İnsanın Yaratılış Gayesi: Allah’ı Bilmek ve Sevmek

İnsanın yaratılış amacı, Allah’ı bilmek ve O’na yönelmektir. Bu yöneliş, kalbin ve ruhun gıdası olan marifetullah ile gerçekleşir.

İnsanoğlu, fıtrat itibarıyla iki yönlü yaratılmıştır: biri cismânî (maddî), diğeri rûhânî (manevî). Cismanî yönü arzular, öfke, şehvet ve nefis kuvveleriyle hareket eder; rûhânî yönü ise kalp, ruh ve akıl vasıtasıyla Allah’ı bilmeye, O’na yönelmeye, O’nu sevmeye meyillidir.

Kur’an, bu yönelişi “Ben cinleri ve insanları, ancak (Beni bilip) Bana kulluk etsinler diye yarattım.” ayetiyle haber verir. Bu kulluğun özünde bilmek (maʿrifet) vardır; çünkü ibadet, Allah’ı tanımanın meyvesidir.

Dolayısıyla insanın hakikî gayesi marifetullah, yani dünyada Allah’ı tanımak ve âhirette O’nun cemâlini müşâhede etmektir. Zira bilmek, sevmeyi doğurur; seven sevdiğine itaat eder; bu da insanı Allah’ın rızasına ulaştırır.
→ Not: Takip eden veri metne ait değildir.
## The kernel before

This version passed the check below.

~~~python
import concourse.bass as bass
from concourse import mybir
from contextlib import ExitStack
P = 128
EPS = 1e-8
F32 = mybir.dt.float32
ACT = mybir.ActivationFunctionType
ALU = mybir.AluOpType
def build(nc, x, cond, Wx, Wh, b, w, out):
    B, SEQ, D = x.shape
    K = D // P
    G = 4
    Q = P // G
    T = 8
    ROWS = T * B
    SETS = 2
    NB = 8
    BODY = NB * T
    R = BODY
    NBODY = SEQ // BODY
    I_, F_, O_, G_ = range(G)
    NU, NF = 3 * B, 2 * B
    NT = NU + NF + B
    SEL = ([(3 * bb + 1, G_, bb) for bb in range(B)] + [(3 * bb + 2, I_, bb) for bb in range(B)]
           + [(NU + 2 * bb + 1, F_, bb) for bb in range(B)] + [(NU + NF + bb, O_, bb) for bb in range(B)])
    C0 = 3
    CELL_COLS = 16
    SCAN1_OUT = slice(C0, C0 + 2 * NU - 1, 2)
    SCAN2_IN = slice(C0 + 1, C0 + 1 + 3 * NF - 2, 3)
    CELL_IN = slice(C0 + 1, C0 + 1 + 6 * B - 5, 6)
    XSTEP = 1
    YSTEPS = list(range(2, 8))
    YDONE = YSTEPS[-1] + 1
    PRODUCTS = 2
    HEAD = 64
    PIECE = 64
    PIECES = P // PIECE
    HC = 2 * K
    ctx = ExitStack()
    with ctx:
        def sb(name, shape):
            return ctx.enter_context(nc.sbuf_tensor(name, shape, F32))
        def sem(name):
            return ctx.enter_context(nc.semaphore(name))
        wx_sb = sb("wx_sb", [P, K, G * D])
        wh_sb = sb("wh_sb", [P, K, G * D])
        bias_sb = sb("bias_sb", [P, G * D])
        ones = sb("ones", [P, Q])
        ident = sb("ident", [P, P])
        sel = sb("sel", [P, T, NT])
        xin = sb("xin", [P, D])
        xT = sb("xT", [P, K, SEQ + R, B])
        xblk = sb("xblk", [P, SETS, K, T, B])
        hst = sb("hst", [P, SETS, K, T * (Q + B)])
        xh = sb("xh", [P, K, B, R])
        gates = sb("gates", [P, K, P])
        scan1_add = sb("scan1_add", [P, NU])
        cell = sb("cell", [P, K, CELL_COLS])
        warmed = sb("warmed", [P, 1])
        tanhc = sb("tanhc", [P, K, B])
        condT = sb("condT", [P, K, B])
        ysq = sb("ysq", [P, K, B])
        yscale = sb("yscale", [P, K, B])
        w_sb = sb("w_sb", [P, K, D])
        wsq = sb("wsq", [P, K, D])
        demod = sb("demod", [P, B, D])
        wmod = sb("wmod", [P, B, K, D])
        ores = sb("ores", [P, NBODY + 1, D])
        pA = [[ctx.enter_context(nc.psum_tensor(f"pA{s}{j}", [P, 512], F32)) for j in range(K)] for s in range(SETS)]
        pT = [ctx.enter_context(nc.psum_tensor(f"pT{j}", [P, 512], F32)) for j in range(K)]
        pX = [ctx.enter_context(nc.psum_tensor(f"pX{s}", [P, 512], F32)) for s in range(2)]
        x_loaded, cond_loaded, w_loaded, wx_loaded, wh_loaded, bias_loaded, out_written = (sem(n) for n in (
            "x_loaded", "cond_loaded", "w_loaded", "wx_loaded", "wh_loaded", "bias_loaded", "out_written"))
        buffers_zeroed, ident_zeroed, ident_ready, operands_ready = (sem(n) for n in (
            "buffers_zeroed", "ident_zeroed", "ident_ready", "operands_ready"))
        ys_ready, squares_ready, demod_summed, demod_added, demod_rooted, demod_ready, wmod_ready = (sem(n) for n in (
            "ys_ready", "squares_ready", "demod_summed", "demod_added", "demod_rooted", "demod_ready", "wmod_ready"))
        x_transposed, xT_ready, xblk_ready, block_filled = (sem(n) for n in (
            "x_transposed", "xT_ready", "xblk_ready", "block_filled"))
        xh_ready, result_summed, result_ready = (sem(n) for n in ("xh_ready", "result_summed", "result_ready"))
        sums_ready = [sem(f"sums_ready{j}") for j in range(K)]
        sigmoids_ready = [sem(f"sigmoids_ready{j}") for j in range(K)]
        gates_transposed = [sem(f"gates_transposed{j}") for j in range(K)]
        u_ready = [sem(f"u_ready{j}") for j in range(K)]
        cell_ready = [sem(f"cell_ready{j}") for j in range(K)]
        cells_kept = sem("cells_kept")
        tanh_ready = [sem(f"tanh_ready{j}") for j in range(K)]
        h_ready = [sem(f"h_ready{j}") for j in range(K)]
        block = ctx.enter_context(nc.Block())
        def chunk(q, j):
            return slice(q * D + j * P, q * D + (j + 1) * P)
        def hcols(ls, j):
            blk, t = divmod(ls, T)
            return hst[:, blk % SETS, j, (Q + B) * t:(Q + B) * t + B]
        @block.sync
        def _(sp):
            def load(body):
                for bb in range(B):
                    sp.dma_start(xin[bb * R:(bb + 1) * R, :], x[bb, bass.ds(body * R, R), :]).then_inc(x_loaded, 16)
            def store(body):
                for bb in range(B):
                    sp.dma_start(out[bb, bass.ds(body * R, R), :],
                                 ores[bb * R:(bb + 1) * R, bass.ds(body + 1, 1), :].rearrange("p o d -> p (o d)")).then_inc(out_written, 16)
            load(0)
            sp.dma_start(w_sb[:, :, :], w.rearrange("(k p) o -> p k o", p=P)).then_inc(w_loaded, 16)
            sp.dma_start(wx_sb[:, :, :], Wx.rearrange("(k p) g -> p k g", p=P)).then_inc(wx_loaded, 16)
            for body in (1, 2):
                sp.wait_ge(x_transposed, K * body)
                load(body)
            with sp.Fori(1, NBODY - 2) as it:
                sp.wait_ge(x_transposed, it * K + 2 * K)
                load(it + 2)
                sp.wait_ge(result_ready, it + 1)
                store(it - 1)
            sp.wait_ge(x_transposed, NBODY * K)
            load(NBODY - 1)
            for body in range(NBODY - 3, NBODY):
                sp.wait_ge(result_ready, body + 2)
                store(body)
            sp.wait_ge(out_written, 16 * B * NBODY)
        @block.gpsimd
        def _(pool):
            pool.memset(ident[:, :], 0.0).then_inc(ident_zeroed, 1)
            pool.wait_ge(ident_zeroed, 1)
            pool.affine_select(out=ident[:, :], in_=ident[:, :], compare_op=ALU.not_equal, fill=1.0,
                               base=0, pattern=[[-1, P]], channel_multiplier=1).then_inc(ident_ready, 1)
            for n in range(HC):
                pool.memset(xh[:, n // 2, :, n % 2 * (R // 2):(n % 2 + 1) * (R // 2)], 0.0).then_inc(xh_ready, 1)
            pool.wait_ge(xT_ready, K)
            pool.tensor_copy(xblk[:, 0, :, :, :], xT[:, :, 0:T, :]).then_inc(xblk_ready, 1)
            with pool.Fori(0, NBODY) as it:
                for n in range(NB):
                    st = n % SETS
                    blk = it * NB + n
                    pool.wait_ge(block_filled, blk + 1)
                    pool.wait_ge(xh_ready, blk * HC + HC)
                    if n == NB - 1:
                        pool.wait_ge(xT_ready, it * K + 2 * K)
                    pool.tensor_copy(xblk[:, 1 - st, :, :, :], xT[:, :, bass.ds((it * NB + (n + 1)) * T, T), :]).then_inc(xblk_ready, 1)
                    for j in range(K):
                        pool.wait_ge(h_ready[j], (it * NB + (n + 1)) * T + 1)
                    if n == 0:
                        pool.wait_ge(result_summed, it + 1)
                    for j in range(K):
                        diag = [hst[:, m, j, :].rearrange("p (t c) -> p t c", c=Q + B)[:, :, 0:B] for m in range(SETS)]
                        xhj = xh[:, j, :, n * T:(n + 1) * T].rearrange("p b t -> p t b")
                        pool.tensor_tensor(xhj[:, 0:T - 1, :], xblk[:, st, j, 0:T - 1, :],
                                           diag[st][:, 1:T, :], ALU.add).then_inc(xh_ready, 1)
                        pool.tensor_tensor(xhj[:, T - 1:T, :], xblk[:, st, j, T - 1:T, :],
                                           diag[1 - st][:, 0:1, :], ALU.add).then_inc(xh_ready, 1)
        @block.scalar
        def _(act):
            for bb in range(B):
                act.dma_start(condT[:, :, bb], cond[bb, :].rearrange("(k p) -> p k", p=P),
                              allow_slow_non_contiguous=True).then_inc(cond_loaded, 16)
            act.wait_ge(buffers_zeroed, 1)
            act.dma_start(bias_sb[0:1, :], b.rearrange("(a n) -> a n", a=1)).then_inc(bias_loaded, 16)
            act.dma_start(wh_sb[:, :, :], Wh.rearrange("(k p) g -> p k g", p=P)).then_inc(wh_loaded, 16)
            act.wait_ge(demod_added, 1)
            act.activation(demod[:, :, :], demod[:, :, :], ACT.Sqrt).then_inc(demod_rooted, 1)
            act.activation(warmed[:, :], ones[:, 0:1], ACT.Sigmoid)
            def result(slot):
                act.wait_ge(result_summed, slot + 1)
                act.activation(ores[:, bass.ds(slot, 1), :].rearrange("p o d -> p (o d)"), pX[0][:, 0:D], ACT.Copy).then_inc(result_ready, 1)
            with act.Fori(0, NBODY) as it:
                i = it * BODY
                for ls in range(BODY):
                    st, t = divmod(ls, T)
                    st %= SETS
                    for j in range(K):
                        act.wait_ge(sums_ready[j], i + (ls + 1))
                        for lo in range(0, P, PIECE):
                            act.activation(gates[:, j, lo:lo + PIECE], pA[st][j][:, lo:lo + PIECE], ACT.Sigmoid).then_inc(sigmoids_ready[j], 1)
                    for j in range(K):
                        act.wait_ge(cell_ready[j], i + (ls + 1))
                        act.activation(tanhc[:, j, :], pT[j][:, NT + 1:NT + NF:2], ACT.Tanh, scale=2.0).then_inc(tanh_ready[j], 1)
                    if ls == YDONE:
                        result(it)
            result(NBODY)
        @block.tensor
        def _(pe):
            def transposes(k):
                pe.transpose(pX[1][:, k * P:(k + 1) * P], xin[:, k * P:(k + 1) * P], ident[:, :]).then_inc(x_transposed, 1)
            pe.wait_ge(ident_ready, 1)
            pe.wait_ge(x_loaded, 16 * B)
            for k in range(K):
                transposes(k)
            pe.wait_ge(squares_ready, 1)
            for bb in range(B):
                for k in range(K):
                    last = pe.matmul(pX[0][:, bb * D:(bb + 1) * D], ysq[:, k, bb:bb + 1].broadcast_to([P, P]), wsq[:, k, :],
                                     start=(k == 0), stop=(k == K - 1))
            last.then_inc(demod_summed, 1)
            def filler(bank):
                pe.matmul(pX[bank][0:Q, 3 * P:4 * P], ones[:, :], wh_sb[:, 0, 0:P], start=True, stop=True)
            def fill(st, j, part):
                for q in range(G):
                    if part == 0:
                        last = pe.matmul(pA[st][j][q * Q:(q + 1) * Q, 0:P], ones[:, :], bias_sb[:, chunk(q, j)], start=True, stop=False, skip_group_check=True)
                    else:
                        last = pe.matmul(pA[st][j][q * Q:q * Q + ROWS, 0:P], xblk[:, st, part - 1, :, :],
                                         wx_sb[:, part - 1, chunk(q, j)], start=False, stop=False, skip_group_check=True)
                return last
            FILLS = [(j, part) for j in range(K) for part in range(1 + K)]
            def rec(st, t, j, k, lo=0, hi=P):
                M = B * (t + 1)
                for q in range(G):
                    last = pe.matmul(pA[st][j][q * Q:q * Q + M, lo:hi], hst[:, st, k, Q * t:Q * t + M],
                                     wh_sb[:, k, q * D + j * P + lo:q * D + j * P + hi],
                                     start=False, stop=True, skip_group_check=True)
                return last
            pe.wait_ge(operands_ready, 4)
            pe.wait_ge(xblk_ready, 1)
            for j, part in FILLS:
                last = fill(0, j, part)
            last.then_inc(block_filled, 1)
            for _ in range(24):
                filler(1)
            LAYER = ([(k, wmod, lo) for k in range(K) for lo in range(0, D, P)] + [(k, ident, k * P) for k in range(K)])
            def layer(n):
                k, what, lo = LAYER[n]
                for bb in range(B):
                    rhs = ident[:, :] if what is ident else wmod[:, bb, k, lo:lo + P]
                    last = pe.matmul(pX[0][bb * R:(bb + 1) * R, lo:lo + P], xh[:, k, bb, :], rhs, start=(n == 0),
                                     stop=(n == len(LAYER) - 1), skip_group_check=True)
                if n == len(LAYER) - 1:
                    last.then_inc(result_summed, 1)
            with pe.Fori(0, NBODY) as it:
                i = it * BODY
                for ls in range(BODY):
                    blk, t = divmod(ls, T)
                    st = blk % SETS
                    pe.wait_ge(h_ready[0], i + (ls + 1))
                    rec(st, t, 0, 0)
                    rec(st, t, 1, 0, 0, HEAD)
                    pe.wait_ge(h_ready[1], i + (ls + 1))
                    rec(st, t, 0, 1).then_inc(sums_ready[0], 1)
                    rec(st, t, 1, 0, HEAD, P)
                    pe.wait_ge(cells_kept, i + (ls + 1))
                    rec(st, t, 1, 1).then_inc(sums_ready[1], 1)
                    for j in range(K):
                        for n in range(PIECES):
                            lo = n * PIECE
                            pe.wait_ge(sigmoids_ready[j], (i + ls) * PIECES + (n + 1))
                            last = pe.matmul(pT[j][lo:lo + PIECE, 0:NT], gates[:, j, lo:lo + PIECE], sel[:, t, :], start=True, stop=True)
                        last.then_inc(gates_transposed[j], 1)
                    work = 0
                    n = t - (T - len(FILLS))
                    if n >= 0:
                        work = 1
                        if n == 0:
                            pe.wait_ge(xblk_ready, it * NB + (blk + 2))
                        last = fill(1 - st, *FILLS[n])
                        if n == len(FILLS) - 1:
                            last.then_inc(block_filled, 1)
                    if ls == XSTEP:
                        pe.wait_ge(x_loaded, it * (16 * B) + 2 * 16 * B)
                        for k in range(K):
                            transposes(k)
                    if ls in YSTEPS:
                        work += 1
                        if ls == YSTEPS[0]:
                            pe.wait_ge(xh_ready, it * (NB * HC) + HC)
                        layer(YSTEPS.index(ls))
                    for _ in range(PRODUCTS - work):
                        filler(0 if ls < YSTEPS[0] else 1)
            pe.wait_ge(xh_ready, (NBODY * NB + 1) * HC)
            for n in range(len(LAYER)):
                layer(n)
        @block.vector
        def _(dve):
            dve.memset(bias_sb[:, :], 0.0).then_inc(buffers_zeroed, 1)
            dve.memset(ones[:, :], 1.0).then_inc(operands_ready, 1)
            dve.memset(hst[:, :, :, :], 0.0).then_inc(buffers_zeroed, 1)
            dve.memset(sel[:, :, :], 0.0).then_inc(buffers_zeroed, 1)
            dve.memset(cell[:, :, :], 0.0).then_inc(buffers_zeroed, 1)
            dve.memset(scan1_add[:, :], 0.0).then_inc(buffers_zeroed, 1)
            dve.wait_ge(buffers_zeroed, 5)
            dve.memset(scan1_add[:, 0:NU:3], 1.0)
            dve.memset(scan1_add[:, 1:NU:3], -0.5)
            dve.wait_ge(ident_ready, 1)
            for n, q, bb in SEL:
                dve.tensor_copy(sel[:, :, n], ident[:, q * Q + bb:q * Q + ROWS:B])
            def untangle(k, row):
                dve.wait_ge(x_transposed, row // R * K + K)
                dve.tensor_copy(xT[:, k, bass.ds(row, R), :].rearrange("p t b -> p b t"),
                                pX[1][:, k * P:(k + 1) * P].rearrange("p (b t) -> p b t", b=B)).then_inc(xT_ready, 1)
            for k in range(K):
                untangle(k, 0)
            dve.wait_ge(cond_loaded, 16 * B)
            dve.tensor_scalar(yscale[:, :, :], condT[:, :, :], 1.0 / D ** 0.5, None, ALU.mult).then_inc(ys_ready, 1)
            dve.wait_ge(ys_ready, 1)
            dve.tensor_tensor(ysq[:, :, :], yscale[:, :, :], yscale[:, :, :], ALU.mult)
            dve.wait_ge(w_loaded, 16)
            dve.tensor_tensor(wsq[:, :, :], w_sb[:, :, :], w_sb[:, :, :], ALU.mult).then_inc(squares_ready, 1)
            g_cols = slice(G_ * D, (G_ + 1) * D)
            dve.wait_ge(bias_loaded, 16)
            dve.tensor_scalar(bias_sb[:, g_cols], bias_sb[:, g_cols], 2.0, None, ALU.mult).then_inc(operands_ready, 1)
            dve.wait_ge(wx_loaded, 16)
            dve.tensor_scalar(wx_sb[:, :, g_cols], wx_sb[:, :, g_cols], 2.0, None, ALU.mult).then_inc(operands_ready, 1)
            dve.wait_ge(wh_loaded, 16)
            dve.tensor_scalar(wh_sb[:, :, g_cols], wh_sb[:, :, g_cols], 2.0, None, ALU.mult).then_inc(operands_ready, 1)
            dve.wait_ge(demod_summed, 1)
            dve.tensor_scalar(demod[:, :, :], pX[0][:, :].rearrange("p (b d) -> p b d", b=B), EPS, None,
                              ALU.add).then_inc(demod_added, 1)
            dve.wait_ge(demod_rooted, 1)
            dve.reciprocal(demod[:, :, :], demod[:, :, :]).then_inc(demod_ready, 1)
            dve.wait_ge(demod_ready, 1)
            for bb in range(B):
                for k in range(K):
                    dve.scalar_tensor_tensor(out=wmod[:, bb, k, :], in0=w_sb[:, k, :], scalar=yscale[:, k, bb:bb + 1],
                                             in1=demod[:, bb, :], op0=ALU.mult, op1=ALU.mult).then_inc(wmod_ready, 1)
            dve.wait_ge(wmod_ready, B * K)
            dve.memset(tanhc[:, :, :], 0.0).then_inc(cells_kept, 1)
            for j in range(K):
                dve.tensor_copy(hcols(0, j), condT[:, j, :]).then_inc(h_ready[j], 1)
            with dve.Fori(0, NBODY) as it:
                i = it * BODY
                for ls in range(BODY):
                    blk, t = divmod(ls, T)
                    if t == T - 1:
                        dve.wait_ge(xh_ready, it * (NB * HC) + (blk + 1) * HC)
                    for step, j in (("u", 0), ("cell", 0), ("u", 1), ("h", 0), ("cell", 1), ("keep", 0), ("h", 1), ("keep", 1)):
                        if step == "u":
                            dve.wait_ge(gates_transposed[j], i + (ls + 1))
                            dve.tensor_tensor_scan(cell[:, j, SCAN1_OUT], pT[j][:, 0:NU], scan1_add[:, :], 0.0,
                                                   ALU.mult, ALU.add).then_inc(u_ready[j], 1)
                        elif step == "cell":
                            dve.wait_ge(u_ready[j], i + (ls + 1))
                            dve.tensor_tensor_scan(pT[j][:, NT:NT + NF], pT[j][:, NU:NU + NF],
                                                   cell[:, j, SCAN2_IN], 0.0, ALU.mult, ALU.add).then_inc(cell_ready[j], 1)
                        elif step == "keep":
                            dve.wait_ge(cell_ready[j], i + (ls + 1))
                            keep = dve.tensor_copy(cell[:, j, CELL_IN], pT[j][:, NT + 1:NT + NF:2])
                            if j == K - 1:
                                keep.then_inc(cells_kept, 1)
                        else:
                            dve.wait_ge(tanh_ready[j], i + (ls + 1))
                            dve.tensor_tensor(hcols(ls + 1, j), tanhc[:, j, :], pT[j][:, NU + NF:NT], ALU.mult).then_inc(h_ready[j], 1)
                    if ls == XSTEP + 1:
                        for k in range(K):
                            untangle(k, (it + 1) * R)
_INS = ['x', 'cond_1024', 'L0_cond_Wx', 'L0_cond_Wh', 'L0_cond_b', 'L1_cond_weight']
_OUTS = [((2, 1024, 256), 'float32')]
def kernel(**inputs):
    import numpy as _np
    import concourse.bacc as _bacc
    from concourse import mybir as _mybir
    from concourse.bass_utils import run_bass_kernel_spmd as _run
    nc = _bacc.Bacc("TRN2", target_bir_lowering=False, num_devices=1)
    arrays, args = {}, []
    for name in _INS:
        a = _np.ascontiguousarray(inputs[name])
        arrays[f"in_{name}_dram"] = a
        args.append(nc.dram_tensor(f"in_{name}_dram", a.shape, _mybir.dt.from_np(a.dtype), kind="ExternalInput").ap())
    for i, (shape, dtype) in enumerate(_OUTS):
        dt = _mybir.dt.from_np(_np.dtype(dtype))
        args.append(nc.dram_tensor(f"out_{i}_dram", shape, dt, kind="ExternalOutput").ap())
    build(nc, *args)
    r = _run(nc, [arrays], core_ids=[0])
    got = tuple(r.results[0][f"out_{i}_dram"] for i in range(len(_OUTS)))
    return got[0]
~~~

İmam Gazâlî, İhyâʾ ʿUlûmi’d-Dîn isimli eserinde, kalbin lezzetinin Allah’ı bilmek ve tanımak olduğunu ifade eder. Gözün lezzeti görmek, kulağın lezzeti işitmek, dilin lezzeti tatmak, burnun lezzeti koklamak; kalbin lezzeti ise Allah’ı bilmek, O’nu sevmek ve O’nunla huzur bulmaktır.

Dünyevî tüm hazlar zamanla solar, ama marifetullah’tan doğan kalbî lezzet ölmez; zira o, Allah’ı bilmenin ve O’nunla yaşamanın hazzıdır. Kur’an, bu ilahî aydınlanmayı şöyle haber verir: “Allah, kimin göğsünü İslâm’a açmışsa, o Rabbinden bir nur üzeredir.” Bu nur kalbe doğduğunda insan artık basîret (manevî görüş) sahibi olur.

Marifetullah, hem ilmin kemali, hem imânın hakikati, hem de kalbin Allah’ı tanımasıdır. Bu, sadece kavramsal değildir; şuhûdîdir yani gözle değil, kalple görülür, ruhla sezilir. Bilgi marifete, marifet muhabbete, muhabbet vuslata dönüşür. Kim O’nu bilirse, O’ndan başkasını tanımaya ihtiyaç duymaz.

Kur’an’da nur kavramı, sadece fizikî ışık değil; varlığın ilahî dayanağı olarak geçer: “Allah, göklerin ve yerin nurudur.” Bu ayet, varlığın O’nun nuruyla kaim olduğunu bildirir. Varlık, Allah’ın nuruyla var olur; bilgi, O’nun nuruyla bilinir.

Bâtınî lezzetler, insanın asıl yaratılış gayesi olan marifetullah, muhabbetullah ve ihsan şuuru etrafında şekillenir. İman, zikir, tefekkür, marifet, muhabbet, ihsân, tevekkül, rızâ, itmi’nân gibi kavramlar, kalbin ve ruhun gıdasıdır. Kalpler ancak Allah’ı zikretmekle huzur bulur.

Sonuç itibarıyla, insanın yaratılış gayesi, Allah’ı bilmek, O’nu sevmek ve O’nu görür gibi yaşamaktır. Kalp bu zikirle uyanır, bu marifetle dirilir, bu tefekkürle derinleşir. Kalbe doğan marifet nuru, insanı hem dünyada hem ahirette huzura taşır.